As Benny’s terse reply escaped his lips, his neighbor passed behind the woman, making an incredulous face at him, then continued past them, entering the stairwell.

“I wanted to know if you will go with us to Jessie’s.”

“No.”

Benny continued up the stairs, wondering what it was that the woman really wanted. He stopped at the fourth floor, pausing to enter the passageway, clearing his thoughts before he entered into the mild pandemonium that passed for weekend life in the post-graduate apartment dorms.

“Man, what is your problem?”

“I do not understand.”

“Do you know who that girl is?”

“Yes.”

“Then what is your problem? She was asking you out.”

“I know what she was doing. What is your point, Harry?”

“She is drop-dead beautiful. She is super smart. And Helen has more millions than I have birthdays.”

“I am aware of that. What is your point?”

“My point is that you are the smartest idiot that I have ever known. I give up, Benny. I really do. Wanna get a sandwich at the Landing later?.”

“Call me after eleven.”

Harry Spoons was the only human connection that Benny had made in the previous three months. Benny found him to be ‘real’. He did not soak up academia ‘airs’ as other doctoral students did. He remained ‘real’. Benny respected that, regardless of his studies in his adjudged pseudo-science of capital economics.


Phoenix Landing, Boston, Ma

“ ... but you said that would no longer apply to current models. Why?”
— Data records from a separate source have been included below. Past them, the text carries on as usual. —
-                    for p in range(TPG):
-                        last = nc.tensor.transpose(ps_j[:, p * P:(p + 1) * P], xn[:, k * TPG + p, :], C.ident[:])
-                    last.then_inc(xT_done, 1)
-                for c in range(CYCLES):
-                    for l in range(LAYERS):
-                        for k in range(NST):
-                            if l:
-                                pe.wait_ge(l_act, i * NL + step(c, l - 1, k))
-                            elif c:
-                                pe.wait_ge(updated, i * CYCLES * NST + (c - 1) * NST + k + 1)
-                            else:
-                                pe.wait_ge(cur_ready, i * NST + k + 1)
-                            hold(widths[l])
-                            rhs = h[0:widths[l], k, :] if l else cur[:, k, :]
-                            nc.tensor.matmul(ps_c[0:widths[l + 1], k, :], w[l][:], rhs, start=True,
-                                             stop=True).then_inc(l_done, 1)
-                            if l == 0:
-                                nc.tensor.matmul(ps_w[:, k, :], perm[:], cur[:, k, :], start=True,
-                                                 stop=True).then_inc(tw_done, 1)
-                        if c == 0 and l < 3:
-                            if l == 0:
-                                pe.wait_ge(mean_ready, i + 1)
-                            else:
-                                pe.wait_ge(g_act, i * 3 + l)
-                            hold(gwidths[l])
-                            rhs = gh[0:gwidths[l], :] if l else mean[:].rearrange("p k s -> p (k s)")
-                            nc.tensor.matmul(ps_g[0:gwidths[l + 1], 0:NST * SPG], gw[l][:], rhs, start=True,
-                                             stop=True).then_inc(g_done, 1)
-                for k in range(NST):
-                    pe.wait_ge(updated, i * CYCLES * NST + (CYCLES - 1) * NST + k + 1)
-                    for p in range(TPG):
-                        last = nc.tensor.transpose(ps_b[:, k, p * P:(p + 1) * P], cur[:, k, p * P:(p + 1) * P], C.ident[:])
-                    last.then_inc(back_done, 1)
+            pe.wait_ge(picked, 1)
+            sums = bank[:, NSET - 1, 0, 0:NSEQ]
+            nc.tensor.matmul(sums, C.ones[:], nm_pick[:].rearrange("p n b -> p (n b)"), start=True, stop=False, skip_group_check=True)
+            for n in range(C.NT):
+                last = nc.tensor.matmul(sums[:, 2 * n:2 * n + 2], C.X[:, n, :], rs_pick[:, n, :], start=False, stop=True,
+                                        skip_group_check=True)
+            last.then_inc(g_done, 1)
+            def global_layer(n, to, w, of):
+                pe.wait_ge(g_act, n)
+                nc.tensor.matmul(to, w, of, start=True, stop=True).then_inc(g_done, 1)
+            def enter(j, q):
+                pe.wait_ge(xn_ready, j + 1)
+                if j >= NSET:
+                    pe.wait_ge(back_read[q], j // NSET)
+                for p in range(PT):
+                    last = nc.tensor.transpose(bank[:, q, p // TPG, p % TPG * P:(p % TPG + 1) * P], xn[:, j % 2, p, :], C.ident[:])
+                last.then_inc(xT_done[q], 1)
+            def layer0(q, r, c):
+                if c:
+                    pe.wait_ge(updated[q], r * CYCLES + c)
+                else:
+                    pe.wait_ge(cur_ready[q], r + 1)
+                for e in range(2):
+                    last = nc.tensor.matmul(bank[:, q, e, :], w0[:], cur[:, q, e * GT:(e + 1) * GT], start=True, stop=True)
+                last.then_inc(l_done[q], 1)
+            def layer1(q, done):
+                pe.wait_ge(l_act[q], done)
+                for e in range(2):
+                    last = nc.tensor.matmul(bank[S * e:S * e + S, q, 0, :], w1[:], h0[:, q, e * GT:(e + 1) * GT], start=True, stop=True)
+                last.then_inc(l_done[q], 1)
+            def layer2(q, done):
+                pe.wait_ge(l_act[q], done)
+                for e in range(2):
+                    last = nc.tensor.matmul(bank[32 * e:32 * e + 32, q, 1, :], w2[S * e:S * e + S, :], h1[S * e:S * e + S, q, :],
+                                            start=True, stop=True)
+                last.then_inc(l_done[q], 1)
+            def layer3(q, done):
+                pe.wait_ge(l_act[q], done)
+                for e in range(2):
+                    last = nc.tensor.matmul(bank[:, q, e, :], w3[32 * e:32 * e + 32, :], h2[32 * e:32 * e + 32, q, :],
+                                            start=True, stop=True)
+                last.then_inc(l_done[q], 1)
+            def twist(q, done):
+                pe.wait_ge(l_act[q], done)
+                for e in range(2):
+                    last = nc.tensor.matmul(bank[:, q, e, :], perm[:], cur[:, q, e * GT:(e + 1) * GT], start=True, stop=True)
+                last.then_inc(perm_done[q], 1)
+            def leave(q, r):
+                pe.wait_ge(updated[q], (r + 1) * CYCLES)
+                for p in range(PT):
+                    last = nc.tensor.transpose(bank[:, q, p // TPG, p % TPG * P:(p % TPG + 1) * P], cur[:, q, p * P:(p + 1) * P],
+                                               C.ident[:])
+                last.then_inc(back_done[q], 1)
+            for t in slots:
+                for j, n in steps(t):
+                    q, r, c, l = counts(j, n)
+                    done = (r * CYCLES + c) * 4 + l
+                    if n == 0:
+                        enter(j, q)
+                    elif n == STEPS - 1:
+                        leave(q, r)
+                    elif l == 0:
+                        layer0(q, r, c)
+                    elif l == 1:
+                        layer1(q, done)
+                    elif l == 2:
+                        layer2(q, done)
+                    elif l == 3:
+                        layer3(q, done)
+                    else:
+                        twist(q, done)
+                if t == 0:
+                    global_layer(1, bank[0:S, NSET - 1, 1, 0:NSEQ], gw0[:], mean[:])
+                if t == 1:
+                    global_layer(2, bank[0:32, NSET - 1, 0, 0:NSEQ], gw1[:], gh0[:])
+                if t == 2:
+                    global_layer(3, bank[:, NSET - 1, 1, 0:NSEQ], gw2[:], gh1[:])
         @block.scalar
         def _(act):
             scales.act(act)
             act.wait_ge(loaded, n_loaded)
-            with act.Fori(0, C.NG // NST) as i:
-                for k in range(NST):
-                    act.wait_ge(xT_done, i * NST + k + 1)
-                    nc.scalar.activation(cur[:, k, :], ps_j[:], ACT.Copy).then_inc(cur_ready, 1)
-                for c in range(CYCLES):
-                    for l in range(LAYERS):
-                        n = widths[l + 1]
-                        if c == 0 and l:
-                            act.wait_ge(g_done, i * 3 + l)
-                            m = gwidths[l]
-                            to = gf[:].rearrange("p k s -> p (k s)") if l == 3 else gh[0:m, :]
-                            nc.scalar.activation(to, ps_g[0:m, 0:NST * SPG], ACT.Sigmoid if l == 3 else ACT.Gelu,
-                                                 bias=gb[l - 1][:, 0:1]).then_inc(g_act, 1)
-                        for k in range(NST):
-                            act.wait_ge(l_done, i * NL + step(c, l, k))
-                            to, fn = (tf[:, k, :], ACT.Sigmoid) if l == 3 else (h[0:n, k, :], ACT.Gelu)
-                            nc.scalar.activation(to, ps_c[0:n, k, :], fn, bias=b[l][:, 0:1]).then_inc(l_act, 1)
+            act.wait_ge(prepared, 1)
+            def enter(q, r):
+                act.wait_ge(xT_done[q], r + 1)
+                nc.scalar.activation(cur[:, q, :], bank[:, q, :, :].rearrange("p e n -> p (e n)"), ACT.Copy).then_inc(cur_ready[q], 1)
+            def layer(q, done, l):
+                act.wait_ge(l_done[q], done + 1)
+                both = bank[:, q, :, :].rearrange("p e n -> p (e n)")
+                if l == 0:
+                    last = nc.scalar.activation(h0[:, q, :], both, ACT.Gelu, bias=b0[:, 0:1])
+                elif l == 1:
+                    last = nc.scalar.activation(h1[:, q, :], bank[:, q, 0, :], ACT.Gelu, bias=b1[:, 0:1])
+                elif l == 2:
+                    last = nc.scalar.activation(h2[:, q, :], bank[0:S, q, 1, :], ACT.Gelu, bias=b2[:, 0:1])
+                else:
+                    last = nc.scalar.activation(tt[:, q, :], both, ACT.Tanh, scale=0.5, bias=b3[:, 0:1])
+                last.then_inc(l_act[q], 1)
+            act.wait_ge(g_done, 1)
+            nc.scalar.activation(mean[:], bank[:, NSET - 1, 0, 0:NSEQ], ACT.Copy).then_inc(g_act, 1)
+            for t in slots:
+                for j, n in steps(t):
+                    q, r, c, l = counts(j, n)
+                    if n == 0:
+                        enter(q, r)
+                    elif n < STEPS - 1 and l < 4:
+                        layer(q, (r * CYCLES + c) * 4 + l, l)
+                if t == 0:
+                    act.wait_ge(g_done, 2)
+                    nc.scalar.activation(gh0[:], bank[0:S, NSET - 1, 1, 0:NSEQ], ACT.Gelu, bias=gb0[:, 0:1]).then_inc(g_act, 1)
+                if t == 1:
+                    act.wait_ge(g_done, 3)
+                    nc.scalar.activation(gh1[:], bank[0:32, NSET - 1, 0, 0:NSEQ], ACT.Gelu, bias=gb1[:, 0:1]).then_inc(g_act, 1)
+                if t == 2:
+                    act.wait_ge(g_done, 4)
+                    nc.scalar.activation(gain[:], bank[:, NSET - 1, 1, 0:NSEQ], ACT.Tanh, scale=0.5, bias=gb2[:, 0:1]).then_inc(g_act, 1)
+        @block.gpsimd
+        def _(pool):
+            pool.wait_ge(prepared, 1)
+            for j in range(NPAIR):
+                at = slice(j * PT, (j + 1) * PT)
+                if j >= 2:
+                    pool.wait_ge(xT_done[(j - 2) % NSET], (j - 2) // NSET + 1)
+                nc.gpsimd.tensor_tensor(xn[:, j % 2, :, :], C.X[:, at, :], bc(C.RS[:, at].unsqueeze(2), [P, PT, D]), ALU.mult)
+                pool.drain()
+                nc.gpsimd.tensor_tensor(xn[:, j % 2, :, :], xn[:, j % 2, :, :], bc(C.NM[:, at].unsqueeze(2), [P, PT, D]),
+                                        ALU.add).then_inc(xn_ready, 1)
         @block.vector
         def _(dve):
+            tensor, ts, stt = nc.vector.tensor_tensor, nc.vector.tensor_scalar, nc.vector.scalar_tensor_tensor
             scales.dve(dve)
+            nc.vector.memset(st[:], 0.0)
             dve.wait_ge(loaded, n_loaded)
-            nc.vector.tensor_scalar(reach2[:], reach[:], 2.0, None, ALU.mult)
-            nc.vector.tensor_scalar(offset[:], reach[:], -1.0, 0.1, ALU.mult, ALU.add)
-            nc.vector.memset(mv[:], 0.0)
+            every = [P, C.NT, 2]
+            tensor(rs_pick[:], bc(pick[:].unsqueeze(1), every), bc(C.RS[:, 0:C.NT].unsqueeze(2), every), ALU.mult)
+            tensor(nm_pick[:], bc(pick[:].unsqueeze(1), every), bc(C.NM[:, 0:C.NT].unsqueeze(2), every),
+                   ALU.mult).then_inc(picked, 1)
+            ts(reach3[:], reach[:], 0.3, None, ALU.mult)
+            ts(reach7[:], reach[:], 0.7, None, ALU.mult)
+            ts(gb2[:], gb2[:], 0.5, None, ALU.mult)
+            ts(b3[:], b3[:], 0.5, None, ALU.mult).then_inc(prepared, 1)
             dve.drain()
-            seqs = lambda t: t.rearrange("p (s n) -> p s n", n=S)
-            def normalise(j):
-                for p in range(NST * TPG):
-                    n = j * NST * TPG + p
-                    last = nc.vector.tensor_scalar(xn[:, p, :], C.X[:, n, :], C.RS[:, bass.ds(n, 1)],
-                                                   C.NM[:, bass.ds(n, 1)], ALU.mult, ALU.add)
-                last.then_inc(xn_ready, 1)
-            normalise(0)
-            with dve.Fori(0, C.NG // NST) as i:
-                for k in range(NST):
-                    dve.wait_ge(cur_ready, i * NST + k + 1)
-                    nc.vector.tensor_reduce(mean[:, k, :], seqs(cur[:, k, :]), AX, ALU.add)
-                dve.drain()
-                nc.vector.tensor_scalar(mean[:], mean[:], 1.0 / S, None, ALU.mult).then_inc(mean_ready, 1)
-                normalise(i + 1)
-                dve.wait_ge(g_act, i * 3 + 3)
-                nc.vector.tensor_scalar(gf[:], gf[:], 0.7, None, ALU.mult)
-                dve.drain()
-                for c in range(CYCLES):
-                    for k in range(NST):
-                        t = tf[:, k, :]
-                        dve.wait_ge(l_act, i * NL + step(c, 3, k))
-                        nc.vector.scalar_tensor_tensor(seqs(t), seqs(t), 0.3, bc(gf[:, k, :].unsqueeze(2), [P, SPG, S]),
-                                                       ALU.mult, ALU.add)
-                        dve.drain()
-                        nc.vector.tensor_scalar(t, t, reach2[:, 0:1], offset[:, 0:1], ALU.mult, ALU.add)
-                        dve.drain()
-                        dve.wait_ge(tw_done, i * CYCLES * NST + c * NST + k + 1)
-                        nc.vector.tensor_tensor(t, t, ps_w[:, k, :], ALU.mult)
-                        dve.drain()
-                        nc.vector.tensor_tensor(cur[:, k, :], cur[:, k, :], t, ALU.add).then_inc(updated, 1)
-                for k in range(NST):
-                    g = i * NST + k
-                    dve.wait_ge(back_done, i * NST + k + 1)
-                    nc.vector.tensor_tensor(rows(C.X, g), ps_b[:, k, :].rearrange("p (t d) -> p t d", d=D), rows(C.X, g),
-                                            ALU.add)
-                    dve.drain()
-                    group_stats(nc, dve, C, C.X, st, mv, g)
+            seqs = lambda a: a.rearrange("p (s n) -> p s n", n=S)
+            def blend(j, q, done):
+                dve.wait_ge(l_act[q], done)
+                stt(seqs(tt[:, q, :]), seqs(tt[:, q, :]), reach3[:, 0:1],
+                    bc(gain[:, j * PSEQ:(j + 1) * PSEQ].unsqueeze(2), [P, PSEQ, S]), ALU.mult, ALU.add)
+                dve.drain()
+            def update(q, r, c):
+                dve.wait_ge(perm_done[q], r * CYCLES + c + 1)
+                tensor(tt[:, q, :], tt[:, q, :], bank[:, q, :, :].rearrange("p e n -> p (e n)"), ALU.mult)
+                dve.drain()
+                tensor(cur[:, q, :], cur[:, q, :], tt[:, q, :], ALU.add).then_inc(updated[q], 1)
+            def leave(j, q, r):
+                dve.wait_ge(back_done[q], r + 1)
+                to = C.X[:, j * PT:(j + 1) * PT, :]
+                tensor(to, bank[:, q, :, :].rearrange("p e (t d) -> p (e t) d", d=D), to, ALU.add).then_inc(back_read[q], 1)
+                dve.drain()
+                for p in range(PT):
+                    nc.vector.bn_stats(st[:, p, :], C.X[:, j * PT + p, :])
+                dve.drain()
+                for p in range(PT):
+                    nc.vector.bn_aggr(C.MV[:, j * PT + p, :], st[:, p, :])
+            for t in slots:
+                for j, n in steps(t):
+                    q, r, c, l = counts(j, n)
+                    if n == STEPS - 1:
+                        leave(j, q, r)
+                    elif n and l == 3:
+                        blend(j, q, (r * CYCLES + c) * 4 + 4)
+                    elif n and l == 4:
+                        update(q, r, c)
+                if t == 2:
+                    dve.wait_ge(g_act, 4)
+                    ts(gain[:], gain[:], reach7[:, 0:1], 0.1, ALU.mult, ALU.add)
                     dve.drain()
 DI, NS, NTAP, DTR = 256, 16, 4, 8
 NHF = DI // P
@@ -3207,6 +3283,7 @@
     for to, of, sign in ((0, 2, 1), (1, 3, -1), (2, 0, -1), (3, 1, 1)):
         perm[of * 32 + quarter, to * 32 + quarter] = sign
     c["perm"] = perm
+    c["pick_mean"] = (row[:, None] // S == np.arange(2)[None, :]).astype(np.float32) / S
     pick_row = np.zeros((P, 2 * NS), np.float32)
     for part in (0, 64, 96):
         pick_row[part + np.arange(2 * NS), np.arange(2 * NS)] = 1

“Look, man. Classical political economy theory was not wrong, at least for the 19th century. Ya really think that Malthus saw this stuff coming?”

“Don’t know. You tell me. That was my original question.”

“Ya gonna eat them fries?”

“No. You are avoiding the question, Harry.”

“I am gonna guess that, since you are up to your butt in it, that you can’t see it. Think about it, man. A market economy is supposed to be self-regulating, where the exchange is determined by production, and the production; ya know, the Invisible Hand and all of that crap. Guess what happened the Phillip curve in the eighties.”

“Are you going to devolve back into another Reaganomics lecture? ... And take the fries.”

“No, but you make an important reference. Remember all of those weirdo discontinuous partial derivatives you helped me with? Guess what? That’s my crux. Where the rate goes...”

“Hello, Benson. May I join yourself and Harold?”

Benny did not answer the woman. But Harry did.

“Hey, Helene. You and your friend, please have a chair.”

Benny frowned towards his friend at his easy invite of the two young females, one of which he had categorized as a pest.

“Like I was saying, man, there is no more well-defined cross-over. There will be no definable equilibrium point in future models.”

“So you are saying supply and demand will no longer determine price and quantity? Harry I think you just made argument that made your whole field invalid.”

“No, man. It just made Smith and Malthus more past-tense. Think about it, Benny. Look at what spreadsheets are doing to accounting, but accountants won’t go away. I remember what you said about forward referencing versus natural order calculations, and I read your paper on algorithmic trading. And when you demonstrated embedded externals to Excel using VBA, my thesis advisor totally flipped, man.”

Helene quickly interjected at the pause in the conversation.

“Benson, did you know that your tutorial on VBA is part of the economics and accountancy courses?”

Benny, jerked out of Harry’s verbal treatise, looked over at the two young woman. Noticing that the second woman was an unknown, he abruptly posited a terse query.

“Who are you? Why are you here?”

“I’m Doris. I am with Helene.”

“I see. Harry, I will leave. Bye.”

“Hold up, man. Just wait a few. It will probably rain or snow soon.”

“It will not precipitate for another hour. I looked at the dew-point lapse rate. Bye.”

Benny dropped a five on the table before making a hasty exit. It was obvious that the eastern European woman was proving to be a persistent distraction, and may have been following him. The question returned to his troubled mind, what did this person want?

As Benny made his tactical retreat, Helen’s friend provided a sarcastic question.

“I’m guessing that is the MIT charm you were speaking of?”